37. Gabriel de Avilés y del Fierro, Marquis of Avilés, Nov. 6, 1801-July 26, 1806.
38. Jose Fernando Abascal. July 26, 1806-.
39. Joaquim de la Pezuela.
He was the last Viceroy of Peru.
CHAPTER XV
ACROSS THE CORDILLERA TO THE RIO TAMBO
Professor Edward Alsworth Ross in his book South of Panama says of Peru:
"Were I to be exiled, and confined the rest of my life to one country, I should choose Peru. Here is every altitude, every climate, every scene. The lifeless desert and the teeming jungle, the hottest lowlands and the bleakest highlands, heaven-piercing peaks and rivers raving through canyons—all in Peru. The crassest heathenism flourishes two days in the saddle from noble cathedrals, and the bustling ports are counterpoised by secluded inland towns where the past lies miraculously preserved like the mummy of the saint in a crypt."
The greatest part of Peru lies east of the Andes. It is also the least known part of Peru for it is rarely visited by strangers or mining men or commercial travelers. The part they see is the desert coast line with its dirty, poverty-stricken towns, the bleak barren peaks that fringe the Pacific littoral, here and there a spot of verdure at the mouth of a river, and Lima, the capital. A few others, mostly mining men and engineers, take a trip to the summit of nearby mountains on the Oroya railroad, sojourn in the mining towns, suffer from cold and lonesomeness, and swear that Peru is the damnedest country on the face of the globe, and are heartily glad when the time comes for them to leave, vowing never to return again. Barely a handful of these people ever cross the passes of the eastern cordillera, and descend the banks of the rivulets formed from the melting of the perpetual snows until these rivulets become streams, the country opens out, and the climate changes from that of the arctic regions to that of the temperate zone and finally changes again to that of the tropics. If the tourist journeyed farther he would find himself in a vast forest of tropical trees, impenetrable, and the home of wild Indians of the blowpipe variety, who roam the great swamps and jungles clad not even in a loin cloth. He would meet mighty rivers as wide as our widest ones, would observe flora such as is only seen in our hothouses, and would see many species of fauna which he has never seen except at a zoo. This great, and for the most part unexplored, section of Peru is part of the Amazon watershed and forms a wilderness of forest which is the continuation of that of Brazil. The Amazon and many of its tributaries rise near the summits of the Andes, and cutting their passage in deep gorges and canyons ever widening in their descent down the eastern slope of the great barrier range of mountains, finally reach the lowlands and flow peacefully in the direction of the Atlantic Ocean, their volume of water being continually augmented by an inpour of thousands of similar smaller streams.

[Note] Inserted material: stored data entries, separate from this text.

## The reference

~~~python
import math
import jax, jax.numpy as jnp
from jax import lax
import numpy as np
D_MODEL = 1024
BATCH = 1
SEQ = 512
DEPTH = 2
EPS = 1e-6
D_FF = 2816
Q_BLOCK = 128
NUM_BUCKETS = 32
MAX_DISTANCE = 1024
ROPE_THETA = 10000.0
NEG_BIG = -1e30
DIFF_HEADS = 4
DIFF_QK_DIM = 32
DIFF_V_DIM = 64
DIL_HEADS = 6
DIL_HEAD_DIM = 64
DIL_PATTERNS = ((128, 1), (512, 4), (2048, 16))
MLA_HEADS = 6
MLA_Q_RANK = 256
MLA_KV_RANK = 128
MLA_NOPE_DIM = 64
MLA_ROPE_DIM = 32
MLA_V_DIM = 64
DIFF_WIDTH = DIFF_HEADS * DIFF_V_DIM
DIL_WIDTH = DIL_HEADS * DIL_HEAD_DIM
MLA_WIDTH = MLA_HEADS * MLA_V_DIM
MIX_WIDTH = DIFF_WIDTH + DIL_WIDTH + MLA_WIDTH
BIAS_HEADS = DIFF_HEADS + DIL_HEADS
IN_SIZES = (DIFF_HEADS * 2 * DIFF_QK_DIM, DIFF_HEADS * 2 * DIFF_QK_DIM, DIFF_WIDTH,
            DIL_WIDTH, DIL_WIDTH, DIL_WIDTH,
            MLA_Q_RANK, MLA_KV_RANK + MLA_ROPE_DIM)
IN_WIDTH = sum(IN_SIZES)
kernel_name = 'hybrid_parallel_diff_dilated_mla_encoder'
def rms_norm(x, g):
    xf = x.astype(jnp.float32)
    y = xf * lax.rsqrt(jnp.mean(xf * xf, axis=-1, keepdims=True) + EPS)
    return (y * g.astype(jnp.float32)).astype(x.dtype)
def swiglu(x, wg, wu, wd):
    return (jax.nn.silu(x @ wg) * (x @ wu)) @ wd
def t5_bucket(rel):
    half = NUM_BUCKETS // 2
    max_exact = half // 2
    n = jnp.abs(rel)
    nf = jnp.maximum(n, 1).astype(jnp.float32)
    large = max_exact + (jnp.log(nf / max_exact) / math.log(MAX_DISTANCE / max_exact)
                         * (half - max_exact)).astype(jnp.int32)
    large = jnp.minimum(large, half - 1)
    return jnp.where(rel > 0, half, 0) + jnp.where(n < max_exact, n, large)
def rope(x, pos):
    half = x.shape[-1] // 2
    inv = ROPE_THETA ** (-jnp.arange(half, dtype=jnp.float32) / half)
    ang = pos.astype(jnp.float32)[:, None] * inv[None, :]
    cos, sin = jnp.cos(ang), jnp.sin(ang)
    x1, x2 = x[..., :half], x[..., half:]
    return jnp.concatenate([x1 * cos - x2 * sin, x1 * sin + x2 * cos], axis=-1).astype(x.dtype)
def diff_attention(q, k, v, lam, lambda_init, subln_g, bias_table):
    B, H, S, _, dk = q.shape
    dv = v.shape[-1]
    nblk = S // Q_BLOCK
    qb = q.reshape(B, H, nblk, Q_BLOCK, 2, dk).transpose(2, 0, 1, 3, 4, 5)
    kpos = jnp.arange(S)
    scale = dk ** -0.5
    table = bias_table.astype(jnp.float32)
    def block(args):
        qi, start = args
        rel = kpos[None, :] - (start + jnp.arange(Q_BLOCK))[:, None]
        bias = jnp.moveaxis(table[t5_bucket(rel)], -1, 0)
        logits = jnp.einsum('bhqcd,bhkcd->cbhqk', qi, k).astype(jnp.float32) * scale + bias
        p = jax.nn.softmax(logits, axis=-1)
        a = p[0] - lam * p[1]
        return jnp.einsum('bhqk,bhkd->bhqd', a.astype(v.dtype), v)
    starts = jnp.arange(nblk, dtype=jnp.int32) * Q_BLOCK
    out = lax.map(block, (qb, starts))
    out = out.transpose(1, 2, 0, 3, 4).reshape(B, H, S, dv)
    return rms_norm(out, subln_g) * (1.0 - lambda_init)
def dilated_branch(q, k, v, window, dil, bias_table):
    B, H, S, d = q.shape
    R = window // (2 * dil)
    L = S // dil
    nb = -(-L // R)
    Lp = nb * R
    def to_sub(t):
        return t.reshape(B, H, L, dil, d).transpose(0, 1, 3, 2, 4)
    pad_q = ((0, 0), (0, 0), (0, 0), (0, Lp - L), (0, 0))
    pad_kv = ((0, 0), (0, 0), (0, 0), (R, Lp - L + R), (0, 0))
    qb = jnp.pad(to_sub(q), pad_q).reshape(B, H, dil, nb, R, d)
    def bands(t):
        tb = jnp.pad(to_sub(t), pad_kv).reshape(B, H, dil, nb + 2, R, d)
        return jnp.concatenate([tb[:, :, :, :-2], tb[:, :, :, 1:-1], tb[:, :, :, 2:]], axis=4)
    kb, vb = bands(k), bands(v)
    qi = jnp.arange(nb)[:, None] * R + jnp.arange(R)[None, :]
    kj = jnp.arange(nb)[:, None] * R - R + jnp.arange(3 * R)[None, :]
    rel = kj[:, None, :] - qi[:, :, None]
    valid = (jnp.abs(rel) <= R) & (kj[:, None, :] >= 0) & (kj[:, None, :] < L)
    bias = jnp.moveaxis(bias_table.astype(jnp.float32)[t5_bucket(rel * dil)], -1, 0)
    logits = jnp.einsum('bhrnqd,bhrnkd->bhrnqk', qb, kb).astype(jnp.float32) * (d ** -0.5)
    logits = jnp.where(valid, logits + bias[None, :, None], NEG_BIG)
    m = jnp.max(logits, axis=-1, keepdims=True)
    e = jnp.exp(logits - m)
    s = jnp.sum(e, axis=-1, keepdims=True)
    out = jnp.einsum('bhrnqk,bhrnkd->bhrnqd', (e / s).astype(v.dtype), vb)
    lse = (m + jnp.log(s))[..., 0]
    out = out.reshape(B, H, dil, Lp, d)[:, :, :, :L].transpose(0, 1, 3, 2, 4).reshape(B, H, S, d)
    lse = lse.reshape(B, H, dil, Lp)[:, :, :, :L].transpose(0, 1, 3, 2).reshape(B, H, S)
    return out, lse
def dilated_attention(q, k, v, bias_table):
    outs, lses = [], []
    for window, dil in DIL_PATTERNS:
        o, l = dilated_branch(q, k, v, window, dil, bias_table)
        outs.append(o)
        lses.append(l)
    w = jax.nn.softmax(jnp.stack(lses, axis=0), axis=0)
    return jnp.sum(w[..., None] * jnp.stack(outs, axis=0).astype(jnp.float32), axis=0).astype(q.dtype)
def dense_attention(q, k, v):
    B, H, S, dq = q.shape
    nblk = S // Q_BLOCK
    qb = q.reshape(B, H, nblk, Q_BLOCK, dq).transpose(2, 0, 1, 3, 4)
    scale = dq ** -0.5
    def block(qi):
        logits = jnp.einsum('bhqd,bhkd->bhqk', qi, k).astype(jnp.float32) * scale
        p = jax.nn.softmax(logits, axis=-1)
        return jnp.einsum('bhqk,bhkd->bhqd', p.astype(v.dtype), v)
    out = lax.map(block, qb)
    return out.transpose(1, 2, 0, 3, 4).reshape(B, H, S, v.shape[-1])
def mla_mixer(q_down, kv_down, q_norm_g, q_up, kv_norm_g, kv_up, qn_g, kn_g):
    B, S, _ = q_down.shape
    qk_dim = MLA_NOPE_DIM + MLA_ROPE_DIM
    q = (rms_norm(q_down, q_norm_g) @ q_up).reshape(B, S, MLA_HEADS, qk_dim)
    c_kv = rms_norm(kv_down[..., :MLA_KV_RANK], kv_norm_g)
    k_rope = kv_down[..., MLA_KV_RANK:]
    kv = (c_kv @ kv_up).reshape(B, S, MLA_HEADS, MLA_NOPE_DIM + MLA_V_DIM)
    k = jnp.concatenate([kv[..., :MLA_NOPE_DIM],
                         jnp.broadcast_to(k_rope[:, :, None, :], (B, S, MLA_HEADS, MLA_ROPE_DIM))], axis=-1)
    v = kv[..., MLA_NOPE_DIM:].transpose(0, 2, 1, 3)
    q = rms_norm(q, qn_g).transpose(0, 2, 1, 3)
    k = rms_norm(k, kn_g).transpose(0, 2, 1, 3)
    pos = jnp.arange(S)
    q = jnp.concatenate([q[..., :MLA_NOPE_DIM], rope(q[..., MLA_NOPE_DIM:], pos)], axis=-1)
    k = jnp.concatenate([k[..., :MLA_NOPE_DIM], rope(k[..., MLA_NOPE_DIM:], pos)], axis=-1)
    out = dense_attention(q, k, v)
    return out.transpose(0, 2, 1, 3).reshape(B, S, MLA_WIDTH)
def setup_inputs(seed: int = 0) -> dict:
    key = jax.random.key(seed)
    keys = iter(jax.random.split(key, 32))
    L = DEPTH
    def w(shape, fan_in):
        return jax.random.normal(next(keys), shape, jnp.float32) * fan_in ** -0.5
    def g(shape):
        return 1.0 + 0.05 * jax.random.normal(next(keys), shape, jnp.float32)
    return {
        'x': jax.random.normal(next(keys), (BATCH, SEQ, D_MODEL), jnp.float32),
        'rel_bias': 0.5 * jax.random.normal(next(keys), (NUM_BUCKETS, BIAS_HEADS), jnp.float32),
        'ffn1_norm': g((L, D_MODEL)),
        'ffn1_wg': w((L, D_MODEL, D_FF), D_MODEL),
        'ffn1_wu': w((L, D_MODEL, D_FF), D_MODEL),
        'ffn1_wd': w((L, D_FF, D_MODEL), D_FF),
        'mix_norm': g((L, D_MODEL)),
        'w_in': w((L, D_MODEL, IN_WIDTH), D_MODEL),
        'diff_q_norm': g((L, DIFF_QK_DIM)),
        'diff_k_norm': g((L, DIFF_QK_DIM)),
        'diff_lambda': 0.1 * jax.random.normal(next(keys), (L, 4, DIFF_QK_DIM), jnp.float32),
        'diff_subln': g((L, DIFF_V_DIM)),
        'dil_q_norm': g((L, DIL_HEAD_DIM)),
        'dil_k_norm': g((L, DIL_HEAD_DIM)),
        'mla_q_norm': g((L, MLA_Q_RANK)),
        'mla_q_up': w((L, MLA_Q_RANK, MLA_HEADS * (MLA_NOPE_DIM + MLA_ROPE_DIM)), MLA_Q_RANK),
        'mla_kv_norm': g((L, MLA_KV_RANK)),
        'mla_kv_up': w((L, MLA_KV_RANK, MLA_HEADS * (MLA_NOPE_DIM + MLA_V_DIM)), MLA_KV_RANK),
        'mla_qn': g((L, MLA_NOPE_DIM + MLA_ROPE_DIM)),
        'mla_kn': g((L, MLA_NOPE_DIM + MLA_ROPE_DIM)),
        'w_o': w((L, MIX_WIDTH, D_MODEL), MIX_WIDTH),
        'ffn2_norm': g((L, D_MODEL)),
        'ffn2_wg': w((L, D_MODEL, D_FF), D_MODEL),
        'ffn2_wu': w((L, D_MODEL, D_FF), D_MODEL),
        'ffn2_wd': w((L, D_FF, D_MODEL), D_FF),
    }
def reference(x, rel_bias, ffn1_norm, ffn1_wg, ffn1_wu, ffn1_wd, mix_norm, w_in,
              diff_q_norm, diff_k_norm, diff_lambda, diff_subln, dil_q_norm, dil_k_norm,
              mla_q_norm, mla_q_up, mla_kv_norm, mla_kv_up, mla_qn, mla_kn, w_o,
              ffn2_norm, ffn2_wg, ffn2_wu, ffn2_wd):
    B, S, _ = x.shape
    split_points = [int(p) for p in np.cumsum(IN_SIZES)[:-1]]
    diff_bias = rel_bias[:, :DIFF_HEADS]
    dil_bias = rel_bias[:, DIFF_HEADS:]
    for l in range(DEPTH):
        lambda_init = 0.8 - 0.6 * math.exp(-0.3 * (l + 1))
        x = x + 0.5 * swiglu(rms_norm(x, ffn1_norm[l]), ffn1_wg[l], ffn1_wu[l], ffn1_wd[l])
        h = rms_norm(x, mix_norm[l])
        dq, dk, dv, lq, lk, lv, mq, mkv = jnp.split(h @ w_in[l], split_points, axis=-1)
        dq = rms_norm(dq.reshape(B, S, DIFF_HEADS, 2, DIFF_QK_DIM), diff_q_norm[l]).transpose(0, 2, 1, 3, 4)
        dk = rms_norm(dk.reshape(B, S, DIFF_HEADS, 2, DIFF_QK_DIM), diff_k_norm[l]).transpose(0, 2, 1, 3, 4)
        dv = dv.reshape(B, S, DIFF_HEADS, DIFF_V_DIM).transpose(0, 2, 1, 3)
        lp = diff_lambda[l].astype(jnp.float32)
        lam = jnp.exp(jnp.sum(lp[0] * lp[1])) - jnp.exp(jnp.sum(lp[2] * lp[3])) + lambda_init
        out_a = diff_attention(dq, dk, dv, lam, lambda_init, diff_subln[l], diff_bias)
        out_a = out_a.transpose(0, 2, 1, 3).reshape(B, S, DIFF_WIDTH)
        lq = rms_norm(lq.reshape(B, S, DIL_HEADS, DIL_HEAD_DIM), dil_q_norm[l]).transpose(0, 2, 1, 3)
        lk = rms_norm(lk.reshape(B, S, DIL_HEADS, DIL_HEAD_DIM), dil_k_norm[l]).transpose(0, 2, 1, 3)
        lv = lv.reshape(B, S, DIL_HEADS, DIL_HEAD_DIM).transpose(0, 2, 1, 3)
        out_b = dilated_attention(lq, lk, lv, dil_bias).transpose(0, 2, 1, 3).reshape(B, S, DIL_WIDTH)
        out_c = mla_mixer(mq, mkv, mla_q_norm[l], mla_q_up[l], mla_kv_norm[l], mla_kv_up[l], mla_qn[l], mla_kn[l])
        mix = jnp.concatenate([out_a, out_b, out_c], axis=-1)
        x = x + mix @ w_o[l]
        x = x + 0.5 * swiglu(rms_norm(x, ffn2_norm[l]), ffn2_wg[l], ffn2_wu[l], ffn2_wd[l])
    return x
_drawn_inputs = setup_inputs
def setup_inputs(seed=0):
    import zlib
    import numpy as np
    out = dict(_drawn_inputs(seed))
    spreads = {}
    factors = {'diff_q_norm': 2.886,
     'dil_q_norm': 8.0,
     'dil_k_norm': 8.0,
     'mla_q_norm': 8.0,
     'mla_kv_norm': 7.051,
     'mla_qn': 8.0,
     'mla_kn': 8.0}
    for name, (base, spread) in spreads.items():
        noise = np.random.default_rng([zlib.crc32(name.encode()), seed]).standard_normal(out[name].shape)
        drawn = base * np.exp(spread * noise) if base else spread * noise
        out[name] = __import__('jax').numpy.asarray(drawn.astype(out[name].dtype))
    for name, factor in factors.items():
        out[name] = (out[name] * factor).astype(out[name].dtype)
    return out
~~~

A person who is at the mouth of a great river longs to follow it up to its source, likewise a person standing at the source or at the side of a little stream which he can step across and know that thousands of miles away it flows into the ocean as a mighty river, is fascinated and a longing comes over him to descend it and follow it to its outlet, especially if it happens to be in a country that is new to him and the course of the flowing road lies through a stretch of the universe that to him is an unsolved mystery. Twice before I have stood at the sources of tributaries to the Amazon, and each time I could hardly resist the temptation of following them downward. Once was at Huancayo on the Mantaro. This river flows eastward and joins the Apurimac, forming the Rio Tambo. The latter joins the Urubamba, forming the Ucayali. The Ucayali joins the Maranon, forming the main stream of the Amazon. The other time was at La Paz at the headwaters of the Chuquillampo. This river descends very steeply through a wild gorge named the Yungas and flows into the Altamachi. The latter flows into the Beni which in turn empties into the Madeira. The Madeira flows into the Amazon. As I was limited for time on each of these previous occasions I had to forego the pleasure and excitement of such a thrilling expedition. Also the descent of either of these rivers would have been impracticable without a large expedition because their courses lie through a country inhabited by savage Indians which would make traveling extremely dangerous.
In Lima this time the idea occurred to me, since I had been twice thwarted in my desire to descend the length of the Amazon basin and might never have another chance if not at present, that it would be a good stunt to obtain all possible information about what route to take, and if feasible to make another attempt. I spoke about it to Prat who did not fall in with the idea very well as he had a wholesome fear of the wild tribes which he was told infested the whole forest region of Amazonian Peru. After a considerable palaver he finally agreed to take a chance and since we were told at the American consulate that the best way to make the trip would be by the way of the Chanchamayo and the Perene Rivers, we determined upon this last-mentioned route and then started to make preparations.